A new survey finds that America's largest banks are dumping free checking like a stale bagel.
Fortunately for consumers, smaller financial institutions are still giving it away for free. How long that will last is anybody's guess.
Moebs Services, an economic research firm, surveyed more than 2,500 banks and credit unions in June and found that nearly two-thirds (65%) of the nation's large banks still offer free checking, down significantly from 96% at the end of 2009.
But among the smaller banks, more than two-thirds (71%) still offer free checking, down just slightly from 78% in 2009.
Free checking was one of the first perks that big banks like Bank of America, Chase and Wells Fargo kicked to the curb as a belt-tightening measure in the wake of financial reform.
Chase and Wells Fargo went a step further and launched pilot programs to see if customers would mind donating $3 a month for the privilege of using their debit card.
The whip came down when the Fed reined in overdraft fees in 2009.
Next month, the Fed cuts in half the maximum interchange or swipe fee that banks can charge merchants for each debit card transaction, from 44 cents to 24 cents per swipe.
The bank's actual cost of a debit transaction?

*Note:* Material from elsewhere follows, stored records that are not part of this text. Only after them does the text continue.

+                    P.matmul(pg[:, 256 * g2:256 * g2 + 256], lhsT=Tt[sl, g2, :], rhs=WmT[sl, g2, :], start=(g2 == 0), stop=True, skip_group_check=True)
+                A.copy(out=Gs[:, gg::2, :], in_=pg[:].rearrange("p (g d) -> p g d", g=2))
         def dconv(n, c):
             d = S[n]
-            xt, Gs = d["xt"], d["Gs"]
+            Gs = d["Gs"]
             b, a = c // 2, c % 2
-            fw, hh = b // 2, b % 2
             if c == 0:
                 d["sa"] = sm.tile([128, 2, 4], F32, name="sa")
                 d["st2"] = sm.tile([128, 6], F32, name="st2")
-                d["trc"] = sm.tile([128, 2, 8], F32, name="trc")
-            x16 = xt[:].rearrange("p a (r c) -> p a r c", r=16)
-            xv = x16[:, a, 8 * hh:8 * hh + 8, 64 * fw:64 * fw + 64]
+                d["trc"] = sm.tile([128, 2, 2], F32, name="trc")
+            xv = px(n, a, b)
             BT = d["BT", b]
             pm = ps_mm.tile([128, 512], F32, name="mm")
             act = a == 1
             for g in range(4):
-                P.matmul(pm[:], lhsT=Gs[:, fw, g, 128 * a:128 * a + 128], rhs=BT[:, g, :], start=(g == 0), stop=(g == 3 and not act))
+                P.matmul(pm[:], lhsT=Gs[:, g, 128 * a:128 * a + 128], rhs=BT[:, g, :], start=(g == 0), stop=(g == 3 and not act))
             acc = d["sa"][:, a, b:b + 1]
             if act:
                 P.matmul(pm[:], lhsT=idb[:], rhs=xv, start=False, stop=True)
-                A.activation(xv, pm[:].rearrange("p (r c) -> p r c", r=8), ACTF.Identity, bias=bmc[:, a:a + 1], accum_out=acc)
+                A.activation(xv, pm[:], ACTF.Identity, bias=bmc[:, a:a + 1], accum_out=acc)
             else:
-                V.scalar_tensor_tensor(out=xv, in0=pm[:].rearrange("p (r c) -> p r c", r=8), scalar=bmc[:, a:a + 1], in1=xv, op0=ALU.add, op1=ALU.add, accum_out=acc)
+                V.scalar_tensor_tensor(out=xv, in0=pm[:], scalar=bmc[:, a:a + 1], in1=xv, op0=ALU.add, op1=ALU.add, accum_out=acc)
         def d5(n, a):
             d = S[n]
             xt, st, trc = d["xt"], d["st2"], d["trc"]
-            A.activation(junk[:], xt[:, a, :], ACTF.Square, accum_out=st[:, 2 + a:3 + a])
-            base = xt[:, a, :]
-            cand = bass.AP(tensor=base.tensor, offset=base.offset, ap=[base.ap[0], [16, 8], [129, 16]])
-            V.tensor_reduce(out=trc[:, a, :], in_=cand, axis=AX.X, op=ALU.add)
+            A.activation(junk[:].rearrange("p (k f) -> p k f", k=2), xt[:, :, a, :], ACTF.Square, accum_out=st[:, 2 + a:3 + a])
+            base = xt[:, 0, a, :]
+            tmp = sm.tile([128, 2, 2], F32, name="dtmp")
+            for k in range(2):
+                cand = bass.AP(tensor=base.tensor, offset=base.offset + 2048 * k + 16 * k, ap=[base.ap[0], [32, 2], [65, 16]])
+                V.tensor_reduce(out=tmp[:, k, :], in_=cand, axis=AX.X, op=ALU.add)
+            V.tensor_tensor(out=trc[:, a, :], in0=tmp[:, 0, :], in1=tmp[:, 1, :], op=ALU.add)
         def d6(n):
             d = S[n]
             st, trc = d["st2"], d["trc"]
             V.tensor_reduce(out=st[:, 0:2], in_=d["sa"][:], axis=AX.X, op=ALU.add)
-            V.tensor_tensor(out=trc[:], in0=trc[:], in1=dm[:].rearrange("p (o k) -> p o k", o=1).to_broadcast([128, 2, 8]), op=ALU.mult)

About 4 cents.
While the bigs figure they can save more by charging for basic checking than they stand to lose in disgruntled customers, banks and credit unions with assets below $50 billion aren't making any rash moves.
At least not yet.
James Maloney, chairman of Mitchell Bank in Milwaukee, told American Banker that charging for checking is "just not going to be possible for us. … We'd lose the accounts."
The small fries say fee checking is driving customers their way.
They don't welcome the reforms either, but they appreciate the rare opportunity to offer a perk that the "too big to fail" crowd doesn't.
But some observers, including Louis Hernandez Jr., who as CEO of Open Solutions sells software to small banks, says his customers have fewer resources with which to adapt.
He's not optimistic that free checking is going to be around for long.
"The big banks can already see a strategy that works. The small banks, they can see that they don't have an alternative yet," Hernandez told American Banker. "If we keep offering it for free, we're going to go out of business."